Research

The Yu Emotion Science Lab (YES Lab) seeks to understand the relationship between emotion and morality. As the relationship is bidirectional, our research branches in two broad directions: how emotions are generated and how they are evaluated. To understand the generation process, we study neurocognitive mechanisms that transform features of social events into emotions. For the evaluation process, we investigate how perceivers integrate emotions that an agent displays (or fails to do so) into their judgment of the agent’s behaviors and their impressions of the agent’s moral character.
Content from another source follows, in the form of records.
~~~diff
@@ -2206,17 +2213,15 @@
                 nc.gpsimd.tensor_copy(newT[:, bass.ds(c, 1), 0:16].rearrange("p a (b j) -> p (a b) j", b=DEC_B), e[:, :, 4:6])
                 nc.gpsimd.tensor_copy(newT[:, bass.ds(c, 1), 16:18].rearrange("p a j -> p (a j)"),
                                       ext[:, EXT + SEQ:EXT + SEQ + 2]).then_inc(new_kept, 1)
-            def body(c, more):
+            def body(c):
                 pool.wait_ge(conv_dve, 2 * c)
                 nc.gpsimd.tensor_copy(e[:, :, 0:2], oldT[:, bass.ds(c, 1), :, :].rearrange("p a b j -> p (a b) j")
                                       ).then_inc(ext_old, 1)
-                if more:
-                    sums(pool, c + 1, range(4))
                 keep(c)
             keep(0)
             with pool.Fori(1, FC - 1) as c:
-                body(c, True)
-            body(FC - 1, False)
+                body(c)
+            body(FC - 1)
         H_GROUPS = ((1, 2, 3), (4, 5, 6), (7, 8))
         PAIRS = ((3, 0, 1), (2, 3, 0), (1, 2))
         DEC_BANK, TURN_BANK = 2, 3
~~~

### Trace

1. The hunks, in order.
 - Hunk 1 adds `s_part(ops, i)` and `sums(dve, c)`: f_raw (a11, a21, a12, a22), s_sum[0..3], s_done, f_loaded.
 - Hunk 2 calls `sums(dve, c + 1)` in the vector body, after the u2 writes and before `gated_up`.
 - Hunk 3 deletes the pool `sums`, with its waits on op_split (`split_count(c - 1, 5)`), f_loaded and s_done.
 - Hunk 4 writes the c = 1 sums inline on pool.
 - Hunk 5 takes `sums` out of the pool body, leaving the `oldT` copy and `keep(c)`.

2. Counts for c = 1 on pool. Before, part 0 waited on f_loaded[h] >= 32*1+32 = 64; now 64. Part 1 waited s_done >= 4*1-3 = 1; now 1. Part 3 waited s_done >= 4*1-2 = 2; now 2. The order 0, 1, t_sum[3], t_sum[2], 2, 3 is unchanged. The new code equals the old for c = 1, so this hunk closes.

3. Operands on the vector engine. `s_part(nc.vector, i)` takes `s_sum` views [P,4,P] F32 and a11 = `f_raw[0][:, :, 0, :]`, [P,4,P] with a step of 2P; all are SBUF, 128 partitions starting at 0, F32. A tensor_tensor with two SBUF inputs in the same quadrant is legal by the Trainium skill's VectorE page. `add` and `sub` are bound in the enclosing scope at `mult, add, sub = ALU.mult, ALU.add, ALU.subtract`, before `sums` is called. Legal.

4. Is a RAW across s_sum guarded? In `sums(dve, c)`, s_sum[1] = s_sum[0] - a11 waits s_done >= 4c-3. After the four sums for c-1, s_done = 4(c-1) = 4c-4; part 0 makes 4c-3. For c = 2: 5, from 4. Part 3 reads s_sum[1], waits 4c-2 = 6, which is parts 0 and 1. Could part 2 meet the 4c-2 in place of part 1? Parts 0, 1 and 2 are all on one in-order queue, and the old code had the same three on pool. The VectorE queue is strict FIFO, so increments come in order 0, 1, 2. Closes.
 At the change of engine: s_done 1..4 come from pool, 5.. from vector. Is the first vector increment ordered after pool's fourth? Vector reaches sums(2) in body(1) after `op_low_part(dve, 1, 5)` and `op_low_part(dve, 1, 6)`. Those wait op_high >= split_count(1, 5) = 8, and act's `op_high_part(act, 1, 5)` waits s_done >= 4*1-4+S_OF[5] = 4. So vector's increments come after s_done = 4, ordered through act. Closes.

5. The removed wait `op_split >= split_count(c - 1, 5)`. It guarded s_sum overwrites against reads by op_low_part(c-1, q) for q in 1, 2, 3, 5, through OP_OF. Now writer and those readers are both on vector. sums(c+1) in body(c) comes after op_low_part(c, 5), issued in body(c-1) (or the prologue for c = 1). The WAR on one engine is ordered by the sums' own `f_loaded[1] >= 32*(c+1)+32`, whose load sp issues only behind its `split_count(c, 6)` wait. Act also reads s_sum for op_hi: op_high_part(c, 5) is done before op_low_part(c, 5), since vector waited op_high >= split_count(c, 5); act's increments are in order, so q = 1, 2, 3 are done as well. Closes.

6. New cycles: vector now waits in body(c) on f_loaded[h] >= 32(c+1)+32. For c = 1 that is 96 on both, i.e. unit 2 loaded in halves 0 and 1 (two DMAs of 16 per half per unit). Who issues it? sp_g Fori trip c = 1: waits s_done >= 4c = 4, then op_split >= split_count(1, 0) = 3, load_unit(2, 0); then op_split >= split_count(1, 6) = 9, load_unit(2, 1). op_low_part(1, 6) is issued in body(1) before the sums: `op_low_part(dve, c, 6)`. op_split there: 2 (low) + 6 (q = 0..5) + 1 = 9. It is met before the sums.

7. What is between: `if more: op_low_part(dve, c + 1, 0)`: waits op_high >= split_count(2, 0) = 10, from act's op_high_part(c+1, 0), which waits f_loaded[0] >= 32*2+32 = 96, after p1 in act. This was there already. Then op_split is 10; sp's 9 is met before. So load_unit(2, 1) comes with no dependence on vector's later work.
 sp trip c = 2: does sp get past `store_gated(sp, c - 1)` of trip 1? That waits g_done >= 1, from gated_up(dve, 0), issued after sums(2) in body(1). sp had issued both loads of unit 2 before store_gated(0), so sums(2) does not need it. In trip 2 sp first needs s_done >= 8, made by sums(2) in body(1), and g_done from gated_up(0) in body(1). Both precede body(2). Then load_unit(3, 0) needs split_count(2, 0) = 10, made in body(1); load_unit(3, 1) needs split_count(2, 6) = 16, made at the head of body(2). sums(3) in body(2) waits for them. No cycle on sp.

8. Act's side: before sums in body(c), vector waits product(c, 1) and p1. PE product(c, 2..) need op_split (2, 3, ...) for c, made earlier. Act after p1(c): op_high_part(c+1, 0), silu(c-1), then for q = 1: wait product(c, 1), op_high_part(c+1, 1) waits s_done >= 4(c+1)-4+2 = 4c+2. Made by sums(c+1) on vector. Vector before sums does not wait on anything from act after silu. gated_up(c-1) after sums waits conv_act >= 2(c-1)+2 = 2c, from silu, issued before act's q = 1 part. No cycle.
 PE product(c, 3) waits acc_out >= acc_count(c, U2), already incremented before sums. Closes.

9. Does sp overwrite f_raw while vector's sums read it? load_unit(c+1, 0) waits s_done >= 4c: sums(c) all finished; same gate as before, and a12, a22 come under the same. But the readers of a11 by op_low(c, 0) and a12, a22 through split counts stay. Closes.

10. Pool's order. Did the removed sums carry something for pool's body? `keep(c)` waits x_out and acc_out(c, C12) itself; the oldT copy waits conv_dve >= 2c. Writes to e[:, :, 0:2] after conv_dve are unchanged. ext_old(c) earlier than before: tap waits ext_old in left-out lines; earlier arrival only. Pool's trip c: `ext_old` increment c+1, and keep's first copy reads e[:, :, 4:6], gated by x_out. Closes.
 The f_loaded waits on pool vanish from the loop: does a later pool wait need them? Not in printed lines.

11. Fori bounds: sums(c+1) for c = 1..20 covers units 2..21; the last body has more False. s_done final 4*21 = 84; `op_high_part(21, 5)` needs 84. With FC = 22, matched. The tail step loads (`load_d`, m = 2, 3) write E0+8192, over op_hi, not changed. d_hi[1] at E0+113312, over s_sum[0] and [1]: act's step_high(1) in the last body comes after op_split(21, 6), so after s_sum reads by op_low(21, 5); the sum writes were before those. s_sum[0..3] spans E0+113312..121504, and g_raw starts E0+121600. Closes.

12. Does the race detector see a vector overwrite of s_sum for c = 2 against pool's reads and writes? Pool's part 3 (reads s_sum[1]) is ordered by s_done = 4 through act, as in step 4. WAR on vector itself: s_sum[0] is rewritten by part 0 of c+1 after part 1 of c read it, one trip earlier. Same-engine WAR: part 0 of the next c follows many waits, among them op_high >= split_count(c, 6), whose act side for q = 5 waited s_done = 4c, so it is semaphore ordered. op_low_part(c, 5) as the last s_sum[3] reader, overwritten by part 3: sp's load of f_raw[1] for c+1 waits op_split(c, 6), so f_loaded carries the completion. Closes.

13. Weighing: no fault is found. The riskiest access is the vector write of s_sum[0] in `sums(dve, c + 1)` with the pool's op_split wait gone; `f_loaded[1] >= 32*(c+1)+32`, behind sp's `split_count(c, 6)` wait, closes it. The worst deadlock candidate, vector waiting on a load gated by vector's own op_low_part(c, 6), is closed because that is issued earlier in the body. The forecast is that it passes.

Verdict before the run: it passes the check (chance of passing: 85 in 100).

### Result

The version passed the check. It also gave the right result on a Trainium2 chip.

How are emotions generated?

Emotions, especially social and moral emotions, are cognitively more sophisticated than they are often thought to be. A prominent theoretical framework, the appraisal theory of emotion, posits that emotions are generated by a series of cognitive processes where features of the emotion-eliciting event and its bearing on one’s survival are extracted and integrated. We develop interactive tasks to quantitively manipulate these features (e.g., intentionality, agency, expectancy) to examine how they are represented and integrated neurally, and contribute to emotions people experience. For example, using sophisticated brain network analysis we have shown how the antecedents of gratitude are represented and integrated in the brain to give rise to gratitude.

How are emotions integrated in moral evaluation?

Experiencing emotions of the right kind, to the right extent, and in the right circumstances is an integral part of being virtuous, both in virtue ethics and in everyday moral discourse. How we morally judge an agent’s action depends on the emotion(s) accompanying the action (e.g., “Bob visits his sick partner at hospital without feeling sadness or compassion.”). Current projects combining virtue ethics of emotion and computational models of impression aim to understand the neurocognitive processes through which emotions (or their absence) are integrated in person-perception and moral inference. Emotions can also be integrated prospectively in the deliberation of our own future behaviors, thereby weighing in the choices we would make. This may have non-trivial real-life consequences to ourselves and people around us. For example, in Maupassant’s story The Necklace, Mathilde would have acknowledged that she lost the necklace and immediately learnt that it was only a fake one, had she not tried to avoid shame and embarrassment. But because she cares so much about her public appearance, she sells everything she owns to buy a much more expensive real diamond necklace for the owner, and has lived miserably in debt since then. In the YES Lab, we seek to understand how people make decisions, sometimes costly, to avoid certain emotions.

Emotion and morality across cultures and times

How do we know whether an American and a German feel the same way when one claims to feel ‘guilty’ whereas the other claims to feel ‘schuldig’? Perhaps the subjective experience is obscure to observers, however we can track and analyze the events that lead to the agent’s using a given emotional term to express themselves. By applying machine learning algorithms to large-scale corpus data (e.g., online social network, digital libraries), we can capture the evolution of meanings, attitudes, and values across historical periods and cultures. Combining historical materials and neuroimaging, we are also able to identify brain-based signatures of psychological constructs (e.g., sense of justice), and to examine its generalizability across times and space.